Deploy Autoscaling model serving¶
The Autoscaling model serving solution offers the ability to deploy KServe, Knative, and Istio charms on their own to serve Machine Learning (ML) models that can be accessed through ingress.
Requirements¶
Juju 2.9.49 or above.
A Kubernetes cluster with a configured
LoadBalancer
, DNS, and a storage class solution.
Deploy the solution¶
You can deploy the solution in the following ways:
Deploy with Terraform.
Deploy with charm bundle.
Regardless of the chosen deployment method, the following charm configuration is required:
juju config knative-serving istio.gateway.namespace="<Istio ingress gateway namespace>"

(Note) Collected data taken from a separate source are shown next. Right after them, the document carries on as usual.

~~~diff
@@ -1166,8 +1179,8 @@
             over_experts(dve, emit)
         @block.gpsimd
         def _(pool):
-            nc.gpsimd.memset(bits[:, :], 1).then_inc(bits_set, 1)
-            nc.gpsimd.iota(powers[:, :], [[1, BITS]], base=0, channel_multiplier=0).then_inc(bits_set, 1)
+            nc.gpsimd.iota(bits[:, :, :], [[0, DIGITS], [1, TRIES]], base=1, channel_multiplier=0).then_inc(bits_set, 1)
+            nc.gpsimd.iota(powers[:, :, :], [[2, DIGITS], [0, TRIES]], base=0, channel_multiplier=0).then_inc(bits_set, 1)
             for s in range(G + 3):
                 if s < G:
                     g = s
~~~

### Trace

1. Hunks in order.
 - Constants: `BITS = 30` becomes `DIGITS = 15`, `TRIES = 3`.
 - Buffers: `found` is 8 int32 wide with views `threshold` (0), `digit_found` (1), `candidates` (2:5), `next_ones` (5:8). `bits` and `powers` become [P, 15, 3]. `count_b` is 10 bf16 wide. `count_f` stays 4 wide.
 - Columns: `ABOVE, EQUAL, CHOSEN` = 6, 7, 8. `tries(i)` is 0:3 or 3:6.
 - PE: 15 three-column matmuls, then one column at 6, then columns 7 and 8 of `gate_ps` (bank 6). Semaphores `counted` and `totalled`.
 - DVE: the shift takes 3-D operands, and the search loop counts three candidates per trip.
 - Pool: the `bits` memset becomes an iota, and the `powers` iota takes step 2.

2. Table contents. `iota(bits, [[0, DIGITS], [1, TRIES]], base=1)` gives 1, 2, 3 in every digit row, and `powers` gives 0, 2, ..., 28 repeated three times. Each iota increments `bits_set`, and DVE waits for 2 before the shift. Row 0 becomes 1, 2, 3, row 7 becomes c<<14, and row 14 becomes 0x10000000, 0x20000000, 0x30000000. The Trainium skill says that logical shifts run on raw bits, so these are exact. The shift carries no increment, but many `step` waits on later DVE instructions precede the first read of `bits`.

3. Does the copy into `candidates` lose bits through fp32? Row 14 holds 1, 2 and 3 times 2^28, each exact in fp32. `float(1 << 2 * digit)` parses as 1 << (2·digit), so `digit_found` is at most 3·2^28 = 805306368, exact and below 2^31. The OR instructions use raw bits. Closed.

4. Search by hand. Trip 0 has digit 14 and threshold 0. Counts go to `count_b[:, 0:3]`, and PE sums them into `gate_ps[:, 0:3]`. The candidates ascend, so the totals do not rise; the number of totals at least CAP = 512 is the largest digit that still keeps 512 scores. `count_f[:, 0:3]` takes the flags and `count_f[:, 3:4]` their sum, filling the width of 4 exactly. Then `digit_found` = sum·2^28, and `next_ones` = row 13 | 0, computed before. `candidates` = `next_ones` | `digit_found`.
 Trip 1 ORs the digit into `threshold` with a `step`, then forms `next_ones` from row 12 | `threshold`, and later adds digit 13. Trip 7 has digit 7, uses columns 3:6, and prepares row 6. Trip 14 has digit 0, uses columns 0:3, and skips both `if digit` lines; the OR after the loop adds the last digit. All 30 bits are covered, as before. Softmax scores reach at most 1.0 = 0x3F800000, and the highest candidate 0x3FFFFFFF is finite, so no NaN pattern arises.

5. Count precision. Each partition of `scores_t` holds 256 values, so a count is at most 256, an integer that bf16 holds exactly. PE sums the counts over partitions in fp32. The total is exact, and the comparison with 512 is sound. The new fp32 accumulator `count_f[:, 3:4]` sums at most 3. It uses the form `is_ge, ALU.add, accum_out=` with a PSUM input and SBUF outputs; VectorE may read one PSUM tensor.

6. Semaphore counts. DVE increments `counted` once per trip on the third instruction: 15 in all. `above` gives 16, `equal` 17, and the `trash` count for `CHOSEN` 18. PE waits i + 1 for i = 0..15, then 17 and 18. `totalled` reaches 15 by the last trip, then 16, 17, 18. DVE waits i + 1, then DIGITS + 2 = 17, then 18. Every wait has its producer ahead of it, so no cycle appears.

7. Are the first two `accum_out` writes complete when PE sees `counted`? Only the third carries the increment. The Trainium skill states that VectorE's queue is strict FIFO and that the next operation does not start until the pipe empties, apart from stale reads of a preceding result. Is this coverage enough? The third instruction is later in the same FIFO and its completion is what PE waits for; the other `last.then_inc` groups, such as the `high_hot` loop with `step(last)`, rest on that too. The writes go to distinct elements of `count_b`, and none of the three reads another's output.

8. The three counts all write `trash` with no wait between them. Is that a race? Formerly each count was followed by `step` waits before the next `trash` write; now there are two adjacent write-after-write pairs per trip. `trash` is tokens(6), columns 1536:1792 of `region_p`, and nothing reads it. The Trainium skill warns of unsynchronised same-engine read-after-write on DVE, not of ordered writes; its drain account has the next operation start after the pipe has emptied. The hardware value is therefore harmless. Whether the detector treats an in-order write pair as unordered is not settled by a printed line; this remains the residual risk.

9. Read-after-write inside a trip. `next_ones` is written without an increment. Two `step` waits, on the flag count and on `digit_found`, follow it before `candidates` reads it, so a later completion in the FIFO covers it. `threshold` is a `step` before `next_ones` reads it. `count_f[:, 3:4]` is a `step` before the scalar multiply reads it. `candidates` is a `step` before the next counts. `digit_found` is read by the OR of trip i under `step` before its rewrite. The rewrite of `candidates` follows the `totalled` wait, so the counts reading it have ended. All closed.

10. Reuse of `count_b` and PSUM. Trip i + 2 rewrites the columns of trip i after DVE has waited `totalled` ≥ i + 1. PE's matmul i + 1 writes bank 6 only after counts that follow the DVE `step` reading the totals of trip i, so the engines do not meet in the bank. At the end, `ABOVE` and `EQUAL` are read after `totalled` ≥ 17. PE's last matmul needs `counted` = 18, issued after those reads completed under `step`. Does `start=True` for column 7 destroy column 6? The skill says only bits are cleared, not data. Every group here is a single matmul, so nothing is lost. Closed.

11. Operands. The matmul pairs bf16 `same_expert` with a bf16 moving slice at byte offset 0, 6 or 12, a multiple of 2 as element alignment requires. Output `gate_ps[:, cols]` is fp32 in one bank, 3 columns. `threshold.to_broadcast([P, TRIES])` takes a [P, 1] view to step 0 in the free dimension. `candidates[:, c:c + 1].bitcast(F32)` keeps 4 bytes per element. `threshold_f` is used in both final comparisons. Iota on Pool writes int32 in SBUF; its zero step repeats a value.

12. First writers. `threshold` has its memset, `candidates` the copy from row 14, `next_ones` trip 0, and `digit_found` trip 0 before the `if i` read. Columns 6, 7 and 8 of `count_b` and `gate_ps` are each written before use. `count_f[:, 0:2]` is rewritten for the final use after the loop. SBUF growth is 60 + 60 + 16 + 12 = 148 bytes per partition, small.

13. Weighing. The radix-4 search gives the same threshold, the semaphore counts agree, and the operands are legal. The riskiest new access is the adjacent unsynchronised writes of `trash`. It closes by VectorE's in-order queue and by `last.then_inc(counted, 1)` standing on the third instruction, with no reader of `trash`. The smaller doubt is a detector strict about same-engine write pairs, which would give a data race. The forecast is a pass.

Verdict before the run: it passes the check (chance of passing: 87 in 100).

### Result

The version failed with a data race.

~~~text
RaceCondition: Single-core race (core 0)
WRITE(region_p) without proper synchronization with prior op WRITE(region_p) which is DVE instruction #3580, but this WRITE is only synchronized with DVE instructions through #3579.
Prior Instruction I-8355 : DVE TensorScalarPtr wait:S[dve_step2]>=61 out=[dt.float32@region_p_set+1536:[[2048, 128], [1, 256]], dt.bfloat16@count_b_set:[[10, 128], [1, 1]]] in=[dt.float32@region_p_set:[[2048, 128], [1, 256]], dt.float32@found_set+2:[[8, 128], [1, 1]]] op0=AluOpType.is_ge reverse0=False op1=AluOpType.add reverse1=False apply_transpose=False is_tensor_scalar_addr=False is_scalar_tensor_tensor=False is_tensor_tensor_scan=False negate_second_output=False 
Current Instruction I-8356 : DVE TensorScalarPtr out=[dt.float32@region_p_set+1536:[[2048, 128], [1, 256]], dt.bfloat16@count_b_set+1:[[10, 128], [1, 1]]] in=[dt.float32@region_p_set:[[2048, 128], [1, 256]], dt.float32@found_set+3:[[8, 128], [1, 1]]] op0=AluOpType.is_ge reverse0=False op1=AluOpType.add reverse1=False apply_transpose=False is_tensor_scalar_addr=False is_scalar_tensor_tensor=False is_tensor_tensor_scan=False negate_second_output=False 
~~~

where the Istio ingress gateway namespace corresponds to the model name where the autoscaling-model-serving
bundle is deployed.
Deploy with Terraform¶
The Autoscaling model serving is defined with a Terraform module that facilitates its deployment using the Terraform Juju provider.
In its most basic form, the solution can be deployed as follows:
terraform apply -v
Refer to this code for more information about inputs and outputs of the module.
Deploy with charm bundle¶
Charm bundles are now obsolete,
but as part of v0.1, the bundle.yaml
file is still available.
To deploy:
Clone the
autoscaling-model-serving
repository.Deploy using the
bundle.yaml
file:
juju deploy ./bundle/bundle.yaml --trust
Perform inference¶
Apply an
InferenceService
.
Perform inference by making a request using the URL from the recently created
InferenceService
.
For example, by running:
kubectl get inferenceservices <name of the inferenceservice> -n <namespace where it is deployed>
You get the following output:
NAME URL READY PREV LATEST PREVROLLEDOUTREVISION LATESTREADYREVISION AGE
<name> http://<name>.<namespace>.<LoadBalancer IP.DNS> True 100
The http://<name>.<namespace>.<LoadBalancer IP.DNS>
can be used in any sort of request, for example:
curl -v -H "Content-Type: application/json" http://<name>.<namespace>.<LoadBalancer IP.DNS>/v1/models/<name>:predict -d @./some-input.json
Integrate with COS¶
You can integrate the solution with Canonical Observability Stack (COS) while deploying with the Terraform module by running:
terraform apply -var cos_configuration=true
If the solution was deployed using the charm bundle, or using the Terraform module without the COS options passed, see Integrate with COS for more details.